Entrevista a la profesora Lourdes Escobar
En nuestra comunidad educativa contamos con docentes capacitados y comprometidos con una educación inclusiva, capaces de reconocer las necesidades, habilidades y potencial de cada estudiante. Su preparación, vocación y sensibilidad les permiten crear espacios de aprendizaje donde todas las personas se sienten respetadas, valoradas y acompañadas.
En esta entrevista conoceremos la inspiradora experiencia de la profesora Lourdes Escobar, docente y entrenadora que, durante más de 24 años, ha utilizado la gimnasia como una herramienta de inclusión, crecimiento personal y desarrollo integral para niños, jóvenes y adultos con necesidades educativas especiales.
1. ¿Qué significa para usted ser docente?
Ser docente es una vocación y un compromiso con cada estudiante. Es tener la oportunidad de enseñar con amor, transmitir conocimientos y compartir experiencias, integrando normas y valores que contribuyan a una convivencia respetuosa.
También significa demostrar que todas las personas pueden aprender, participar y convivir cuando reciben el acompañamiento, la comprensión y las oportunidades que necesitan.
2. ¿Cómo nació su conexión con la gimnasia inclusiva?
La gimnasia artística y la gimnasia rítmica son disciplinas que practiqué desde muy joven.

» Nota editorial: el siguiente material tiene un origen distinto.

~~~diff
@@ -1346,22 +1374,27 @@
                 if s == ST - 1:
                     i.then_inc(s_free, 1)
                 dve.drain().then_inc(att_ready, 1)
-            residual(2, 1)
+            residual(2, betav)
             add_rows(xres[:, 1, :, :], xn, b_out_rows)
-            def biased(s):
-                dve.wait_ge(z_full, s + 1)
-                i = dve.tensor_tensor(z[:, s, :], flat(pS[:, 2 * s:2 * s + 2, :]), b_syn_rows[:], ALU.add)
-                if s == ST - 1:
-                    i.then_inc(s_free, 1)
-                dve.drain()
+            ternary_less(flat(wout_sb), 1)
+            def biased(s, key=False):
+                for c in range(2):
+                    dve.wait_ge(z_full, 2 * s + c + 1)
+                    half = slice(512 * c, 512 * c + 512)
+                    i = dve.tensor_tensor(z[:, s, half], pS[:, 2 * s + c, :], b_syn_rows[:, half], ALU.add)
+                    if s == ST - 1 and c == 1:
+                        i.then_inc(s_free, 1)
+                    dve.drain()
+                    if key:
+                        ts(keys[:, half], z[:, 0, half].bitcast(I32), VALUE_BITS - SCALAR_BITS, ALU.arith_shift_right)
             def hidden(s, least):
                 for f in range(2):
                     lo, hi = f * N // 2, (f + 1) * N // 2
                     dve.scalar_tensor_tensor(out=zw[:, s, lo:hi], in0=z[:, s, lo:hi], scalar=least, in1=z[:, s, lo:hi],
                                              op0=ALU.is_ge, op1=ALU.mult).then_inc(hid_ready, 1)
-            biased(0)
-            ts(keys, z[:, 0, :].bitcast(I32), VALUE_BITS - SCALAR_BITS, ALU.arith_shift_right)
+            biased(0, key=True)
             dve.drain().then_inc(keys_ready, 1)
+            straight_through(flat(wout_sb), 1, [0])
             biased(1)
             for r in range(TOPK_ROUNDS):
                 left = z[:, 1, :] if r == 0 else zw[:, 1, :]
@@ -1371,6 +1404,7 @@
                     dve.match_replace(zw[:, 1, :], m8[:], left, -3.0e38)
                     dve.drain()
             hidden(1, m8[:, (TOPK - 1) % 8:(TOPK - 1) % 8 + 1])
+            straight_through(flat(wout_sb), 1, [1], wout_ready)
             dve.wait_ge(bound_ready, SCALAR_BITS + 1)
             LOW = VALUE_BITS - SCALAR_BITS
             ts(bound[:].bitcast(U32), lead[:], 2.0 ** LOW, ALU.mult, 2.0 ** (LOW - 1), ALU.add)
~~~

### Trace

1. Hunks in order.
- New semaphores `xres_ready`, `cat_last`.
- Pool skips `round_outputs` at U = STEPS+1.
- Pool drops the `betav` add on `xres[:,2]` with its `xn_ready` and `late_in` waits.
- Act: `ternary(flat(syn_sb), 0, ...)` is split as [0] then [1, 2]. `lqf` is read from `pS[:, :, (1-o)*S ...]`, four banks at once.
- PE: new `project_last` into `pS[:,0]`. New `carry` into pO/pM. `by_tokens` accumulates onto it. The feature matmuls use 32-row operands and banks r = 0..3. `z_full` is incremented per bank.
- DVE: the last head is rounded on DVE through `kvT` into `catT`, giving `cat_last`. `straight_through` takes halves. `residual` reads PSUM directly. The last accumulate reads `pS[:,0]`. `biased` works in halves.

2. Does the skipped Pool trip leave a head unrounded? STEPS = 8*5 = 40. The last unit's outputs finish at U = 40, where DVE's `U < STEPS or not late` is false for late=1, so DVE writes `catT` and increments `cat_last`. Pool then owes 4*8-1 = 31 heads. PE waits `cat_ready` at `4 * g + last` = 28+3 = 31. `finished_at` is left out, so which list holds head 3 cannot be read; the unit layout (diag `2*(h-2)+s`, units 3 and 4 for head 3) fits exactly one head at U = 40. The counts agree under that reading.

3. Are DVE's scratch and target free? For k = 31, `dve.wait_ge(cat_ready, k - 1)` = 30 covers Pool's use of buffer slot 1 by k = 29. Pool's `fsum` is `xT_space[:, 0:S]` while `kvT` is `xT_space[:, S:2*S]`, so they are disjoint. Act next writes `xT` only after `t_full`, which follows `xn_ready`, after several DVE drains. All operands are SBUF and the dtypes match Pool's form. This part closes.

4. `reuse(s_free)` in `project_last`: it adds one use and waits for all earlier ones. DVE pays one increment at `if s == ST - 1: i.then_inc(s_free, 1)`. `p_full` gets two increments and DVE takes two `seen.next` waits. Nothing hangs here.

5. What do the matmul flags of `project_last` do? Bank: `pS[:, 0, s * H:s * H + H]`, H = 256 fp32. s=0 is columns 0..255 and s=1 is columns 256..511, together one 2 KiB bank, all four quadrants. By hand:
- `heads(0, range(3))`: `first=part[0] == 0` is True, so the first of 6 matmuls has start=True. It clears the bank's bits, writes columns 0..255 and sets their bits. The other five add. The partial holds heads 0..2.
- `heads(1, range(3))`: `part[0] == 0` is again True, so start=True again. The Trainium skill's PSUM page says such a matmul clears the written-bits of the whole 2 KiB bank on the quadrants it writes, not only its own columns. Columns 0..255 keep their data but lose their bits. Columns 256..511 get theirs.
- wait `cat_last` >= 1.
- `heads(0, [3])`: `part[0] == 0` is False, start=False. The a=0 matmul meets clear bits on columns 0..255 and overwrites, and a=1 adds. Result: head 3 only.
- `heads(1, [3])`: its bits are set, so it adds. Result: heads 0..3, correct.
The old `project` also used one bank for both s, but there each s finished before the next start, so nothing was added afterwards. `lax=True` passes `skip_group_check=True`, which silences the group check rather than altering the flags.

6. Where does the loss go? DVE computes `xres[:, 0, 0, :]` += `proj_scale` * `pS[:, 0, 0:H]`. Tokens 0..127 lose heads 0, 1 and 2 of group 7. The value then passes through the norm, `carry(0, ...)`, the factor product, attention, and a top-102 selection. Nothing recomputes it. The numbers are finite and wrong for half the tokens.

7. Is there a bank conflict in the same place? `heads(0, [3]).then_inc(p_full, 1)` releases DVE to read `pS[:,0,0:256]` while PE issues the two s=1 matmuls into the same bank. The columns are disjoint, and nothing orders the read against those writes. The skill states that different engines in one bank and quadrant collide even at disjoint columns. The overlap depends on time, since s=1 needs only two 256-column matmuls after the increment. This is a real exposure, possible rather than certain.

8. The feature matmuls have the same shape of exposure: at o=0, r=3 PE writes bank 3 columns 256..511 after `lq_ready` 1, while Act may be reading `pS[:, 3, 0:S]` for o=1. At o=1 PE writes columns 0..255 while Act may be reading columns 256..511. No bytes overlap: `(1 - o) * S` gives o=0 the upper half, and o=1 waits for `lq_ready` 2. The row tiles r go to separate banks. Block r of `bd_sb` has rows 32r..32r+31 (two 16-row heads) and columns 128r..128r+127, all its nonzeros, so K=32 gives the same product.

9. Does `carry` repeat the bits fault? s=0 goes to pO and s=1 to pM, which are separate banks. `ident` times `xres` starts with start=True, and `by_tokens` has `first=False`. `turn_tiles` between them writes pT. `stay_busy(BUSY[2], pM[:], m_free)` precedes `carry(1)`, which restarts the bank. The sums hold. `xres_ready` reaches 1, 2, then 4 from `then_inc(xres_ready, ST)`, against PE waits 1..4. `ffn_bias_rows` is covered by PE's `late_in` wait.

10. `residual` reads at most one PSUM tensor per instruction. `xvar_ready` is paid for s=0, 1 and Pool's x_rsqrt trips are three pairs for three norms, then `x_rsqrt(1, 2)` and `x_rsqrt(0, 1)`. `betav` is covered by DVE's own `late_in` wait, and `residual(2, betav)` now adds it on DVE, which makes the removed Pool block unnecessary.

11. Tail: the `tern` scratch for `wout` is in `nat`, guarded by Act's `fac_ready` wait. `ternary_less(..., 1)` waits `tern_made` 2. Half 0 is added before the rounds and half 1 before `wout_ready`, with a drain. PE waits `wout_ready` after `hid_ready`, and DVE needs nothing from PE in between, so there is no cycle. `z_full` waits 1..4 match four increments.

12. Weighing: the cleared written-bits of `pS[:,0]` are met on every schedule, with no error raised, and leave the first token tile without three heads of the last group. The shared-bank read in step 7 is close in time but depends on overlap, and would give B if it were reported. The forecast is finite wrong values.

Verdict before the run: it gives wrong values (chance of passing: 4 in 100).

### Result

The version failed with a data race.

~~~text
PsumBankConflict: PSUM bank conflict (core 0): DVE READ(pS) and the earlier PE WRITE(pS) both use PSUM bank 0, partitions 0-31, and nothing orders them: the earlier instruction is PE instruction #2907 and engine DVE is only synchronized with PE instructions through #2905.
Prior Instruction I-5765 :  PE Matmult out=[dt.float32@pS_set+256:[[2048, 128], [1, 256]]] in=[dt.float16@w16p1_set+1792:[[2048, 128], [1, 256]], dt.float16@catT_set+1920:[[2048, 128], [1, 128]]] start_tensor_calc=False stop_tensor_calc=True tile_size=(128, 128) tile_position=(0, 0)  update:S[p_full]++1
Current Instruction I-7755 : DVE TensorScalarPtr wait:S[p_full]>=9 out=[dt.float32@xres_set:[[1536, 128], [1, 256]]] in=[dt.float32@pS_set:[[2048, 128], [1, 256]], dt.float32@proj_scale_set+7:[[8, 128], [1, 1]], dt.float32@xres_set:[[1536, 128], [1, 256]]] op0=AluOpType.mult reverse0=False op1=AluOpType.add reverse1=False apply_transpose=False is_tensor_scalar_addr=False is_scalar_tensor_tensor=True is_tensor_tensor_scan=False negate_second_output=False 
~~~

Participé en competencias intercolegiales y provinciales, hasta llegar a formar parte de la Selección Nacional de Panamá.
Esta formación me permitió aceptar la invitación de una organización no gubernamental para convertirme en entrenadora de gimnasia rítmica femenina. El objetivo principal del programa era promover la inclusión deportiva de niños, jóvenes y adultos con necesidades educativas especiales, entre ellos personas con síndrome de Down, autismo y discapacidad intelectual.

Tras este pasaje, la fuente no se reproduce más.